We wrześniu 2017 zostałam po raz pierwszy mamą świetnej dziewczynki Sofijki. Początek karmienia piersią przypadł nam na sali pooperacyjnej. Ja, leżąc nieruchomie po cięciu cesarskim ze łzami na oczach próbuje dać pierś swojemu nowonarodzonemu dziecku, bezskutecznie, brodawka schowała się, rozumiejąc, że dziecko, które  tak potrzebuje siary, nie może ją wydobyć. Płacze. Przychodzi drugi dzień, dziecko karmione mlekiem modyfikowanym, a ja, matka, tak chcąca karmić piersią płacze, bo ta brodawka chowa się i nie chce współpracować. Przychodzi doradca laktacyjna, przynosi laktator elektryczny i mówi walcz, niech pompuje laktator. Ja, z bolem wkładam cycek i cierpiąc widzę, że pojawiają sie kropelki siary, płacze ale już z radości, że jest nadzieja. Pompuje codziennie. Pompuje laktatorem z Lovi, tym najlepszym, najnowszym. Jestem zachwycona nim. Ale w dalszym ciągu córka nie może złapać brodawki. Chowają się. Wychodzę ze szpitala. Przyjeżdżamy w pusty dom. Ja, zielona mama, nie wiedząca nic o karmieniu, ale tak chcąca karmić podaje mleko modyfikowane, bo córka nie przestaje płakać. Mając juz tą tańszą wersje ręcznego laktatora Lovi pompuje po nocach, bo brodawka nie powinna się chować. Ale się chowa. Walczę. Podaje pierś. Płacze z bólu. Czytam forum. Rozumiem że musze dać nam czas. Nadchodzi dzień, córka załapała jak ciągnąć. Ja załapałam jak podawać. Brodawka przestała się chować. Córka trzymała cycek w buzi 24 godziny na dobę no dobra może 20. Leżałam z nią zawsze. Karmiłam wszędzie. Mieliśmy całą kolekcje smoczków Lovi. Żaden nie był tak dobry jak pierś stety i niestety.
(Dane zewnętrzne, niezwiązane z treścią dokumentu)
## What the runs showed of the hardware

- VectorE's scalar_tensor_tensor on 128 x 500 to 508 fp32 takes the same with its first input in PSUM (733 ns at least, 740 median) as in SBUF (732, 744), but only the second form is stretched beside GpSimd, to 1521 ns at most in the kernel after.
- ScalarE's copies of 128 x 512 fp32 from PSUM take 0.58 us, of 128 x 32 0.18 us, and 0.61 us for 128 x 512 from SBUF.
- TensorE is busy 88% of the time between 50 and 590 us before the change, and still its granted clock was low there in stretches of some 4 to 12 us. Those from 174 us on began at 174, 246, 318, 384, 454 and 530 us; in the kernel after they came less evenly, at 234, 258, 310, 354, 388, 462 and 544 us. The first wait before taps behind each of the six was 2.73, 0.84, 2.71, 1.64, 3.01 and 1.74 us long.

Przecież o to walczyłam, o to żeby karmić. Dziś mija rok i 10 miesięcy jak karmimy się. Rok i 10 miesięcy kiedy córka śpi tylko i wyłącznie z cyckiem w buzi. Przecież o to walczyłam. Kiedyś wyrośnie. Kiedyś wypuści cyc z buzi. Ale nie teraz. Lubimy to i ja i ona. Popieram karmienie piersią. Warto. Warto walczyć. Warto się poświęcić.

2019-08-02 00:55

Karmię piersią ponieważ bardzo to lubię, to jest ta wyjątkowa chwila dla mamy i dziecka, kiedy obydwoje mogą się wyciszyć, przytulić i być blisko. Jest to swego rodzaju symbioza bo przecież i dziecko i mama czerpią z tego niezliczone korzyści. Jest to dodatkowo inwestycja w zdrowie naszego dziecka, która nic nie kosztuje. Dlatego właśnie mleko mamy jest najlepszym co można dać swojemu bobasowi.

2019-08-02 00:45

Hop, hop! 

Mały Oluś już niedługo będzie z nami, zanim go dobrze poznamy zbieramy wszystko zeby dobrze było mu z nami! Mama mleczko produkuje ze wszystkiego czego Oluś potrzebuje. Zdrowo się odżywia żeby syn lubił warzywa. Mleczko mamy jest najlepsze, na smuteczki najgłębsze. Brzuszek synka wie co dobre dlatego mleczko będzie wyborne. Takie pyszności maja same dobre właściwości! Jakby mama zaniemogła to laktator wezwie do pomocy i poczuje przypływ mocy! 

 

 

2019-08-02 00:37

Dlaczego karmię piersią ? Pragnę podarować Córeczce wszystko co najlepsze.  Moja malutka Zuzanna urodziła się 31.07.2018 roku przez Cesarskie Cięcie, z powodu braku postępu porodu . Właśnie tego dnia o 12.50 pierwszy raz Ją zobaczyłam i przytuliłam.  Podczas ciąży nie byłam świadoma jak ważne dla dziecka jest karmienie piersią.  Myślałam ,  że to tylko zaspokojenie głodu maluszka i najlepsze będzie mleko modyfikowane , które bardzo pozytywnie przedstawione jest w reklamach telewizyjnych i właśnie ten sposób karmienia będzie właściwy,  ponieważ skład jest opisany i zagwarantowany przez producenta . Podczas pobytu w szpitalu spotkałam cudowne Panie , które wszystko wyjaśniły i pomogły rozpocząć tą cudowną przygodę.  Już po pierwszym karmieniu Córki wiedziałam,  że chodzi o bliskość  i więź.  Dziecko po urodzeniu potrzebuje dosłownie kilku łyżeczek pokarmu . Dziecko przy piersi czuje bicie serca , ciepło,  uspokaja się i jest bezpieczne . Oczywiście mleko okazało się bardzo wartościowe,  ponieważ malutka rośnie zdrowo i nie choruje więc jest to naturalna odporność,  którą każda mama może podarować dziecku.  Obecnie Córeczka skończyła roczek i nadal karmię Ją piersią . Dziś nie wyobrażam sobie dnia bez tej cudownej bliskości.  Wróciłam do pracy,  pracuje tylko w godzinach nocnych po 12 godzin . Tesknie za nią podczas każdego wyjścia do pracy , gdy wracam wita mnie cudownym uśmiechem.  Mam nadzieję, że utrzymam laktacje . Proszę jeśli tylko to możliwe o rady . Zrobię wszystko ,aby nadal karmić.  Dlaczego karmię? BO KOCHAM Córeczkę NAD ŻYCIE.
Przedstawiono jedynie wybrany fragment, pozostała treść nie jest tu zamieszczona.